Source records

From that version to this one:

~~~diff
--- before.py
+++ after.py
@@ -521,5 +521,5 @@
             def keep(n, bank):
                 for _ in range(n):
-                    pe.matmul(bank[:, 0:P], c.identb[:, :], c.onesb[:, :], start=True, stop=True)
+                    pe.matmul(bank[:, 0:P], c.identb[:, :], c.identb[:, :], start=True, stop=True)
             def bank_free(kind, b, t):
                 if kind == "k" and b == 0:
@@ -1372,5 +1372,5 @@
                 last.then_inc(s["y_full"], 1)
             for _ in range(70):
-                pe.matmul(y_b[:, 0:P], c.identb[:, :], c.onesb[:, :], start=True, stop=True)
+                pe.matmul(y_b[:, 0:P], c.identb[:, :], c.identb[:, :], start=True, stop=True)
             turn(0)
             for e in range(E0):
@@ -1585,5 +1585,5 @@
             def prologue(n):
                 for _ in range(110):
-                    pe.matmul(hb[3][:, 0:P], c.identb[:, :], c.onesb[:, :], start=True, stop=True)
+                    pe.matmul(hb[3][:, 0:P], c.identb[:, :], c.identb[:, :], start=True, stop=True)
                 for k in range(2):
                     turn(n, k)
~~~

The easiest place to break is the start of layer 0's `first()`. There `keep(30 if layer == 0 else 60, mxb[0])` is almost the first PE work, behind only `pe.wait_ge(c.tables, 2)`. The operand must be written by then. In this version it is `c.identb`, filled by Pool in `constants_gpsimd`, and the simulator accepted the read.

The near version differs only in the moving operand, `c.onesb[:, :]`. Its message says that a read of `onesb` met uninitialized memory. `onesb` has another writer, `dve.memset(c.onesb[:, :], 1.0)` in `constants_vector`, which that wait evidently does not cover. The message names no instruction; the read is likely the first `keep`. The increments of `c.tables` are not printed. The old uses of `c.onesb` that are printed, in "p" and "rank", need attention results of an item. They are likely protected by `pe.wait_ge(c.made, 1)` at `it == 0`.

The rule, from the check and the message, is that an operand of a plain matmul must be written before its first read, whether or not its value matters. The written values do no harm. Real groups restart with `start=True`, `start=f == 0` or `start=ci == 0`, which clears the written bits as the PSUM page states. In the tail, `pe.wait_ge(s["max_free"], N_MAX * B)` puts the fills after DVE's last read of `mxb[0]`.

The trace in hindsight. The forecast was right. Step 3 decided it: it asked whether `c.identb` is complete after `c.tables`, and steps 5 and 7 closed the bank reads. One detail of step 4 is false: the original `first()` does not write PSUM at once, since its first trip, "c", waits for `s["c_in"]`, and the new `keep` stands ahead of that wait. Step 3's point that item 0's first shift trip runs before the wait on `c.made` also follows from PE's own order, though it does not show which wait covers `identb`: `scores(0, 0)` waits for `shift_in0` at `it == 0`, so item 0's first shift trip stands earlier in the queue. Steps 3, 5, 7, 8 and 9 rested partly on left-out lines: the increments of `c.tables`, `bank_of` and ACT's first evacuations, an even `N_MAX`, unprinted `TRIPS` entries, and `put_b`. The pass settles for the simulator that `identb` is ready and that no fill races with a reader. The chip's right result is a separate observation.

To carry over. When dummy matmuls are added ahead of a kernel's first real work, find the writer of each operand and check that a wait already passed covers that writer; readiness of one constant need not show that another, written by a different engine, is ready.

Try it. Wherever a line in the data above contains the word "range", copy that line.

Solution for this task.
                 for _ in range(n):
             for _ in range(70):
             for e in range(E0):
                 for _ in range(110):
                 for k in range(2):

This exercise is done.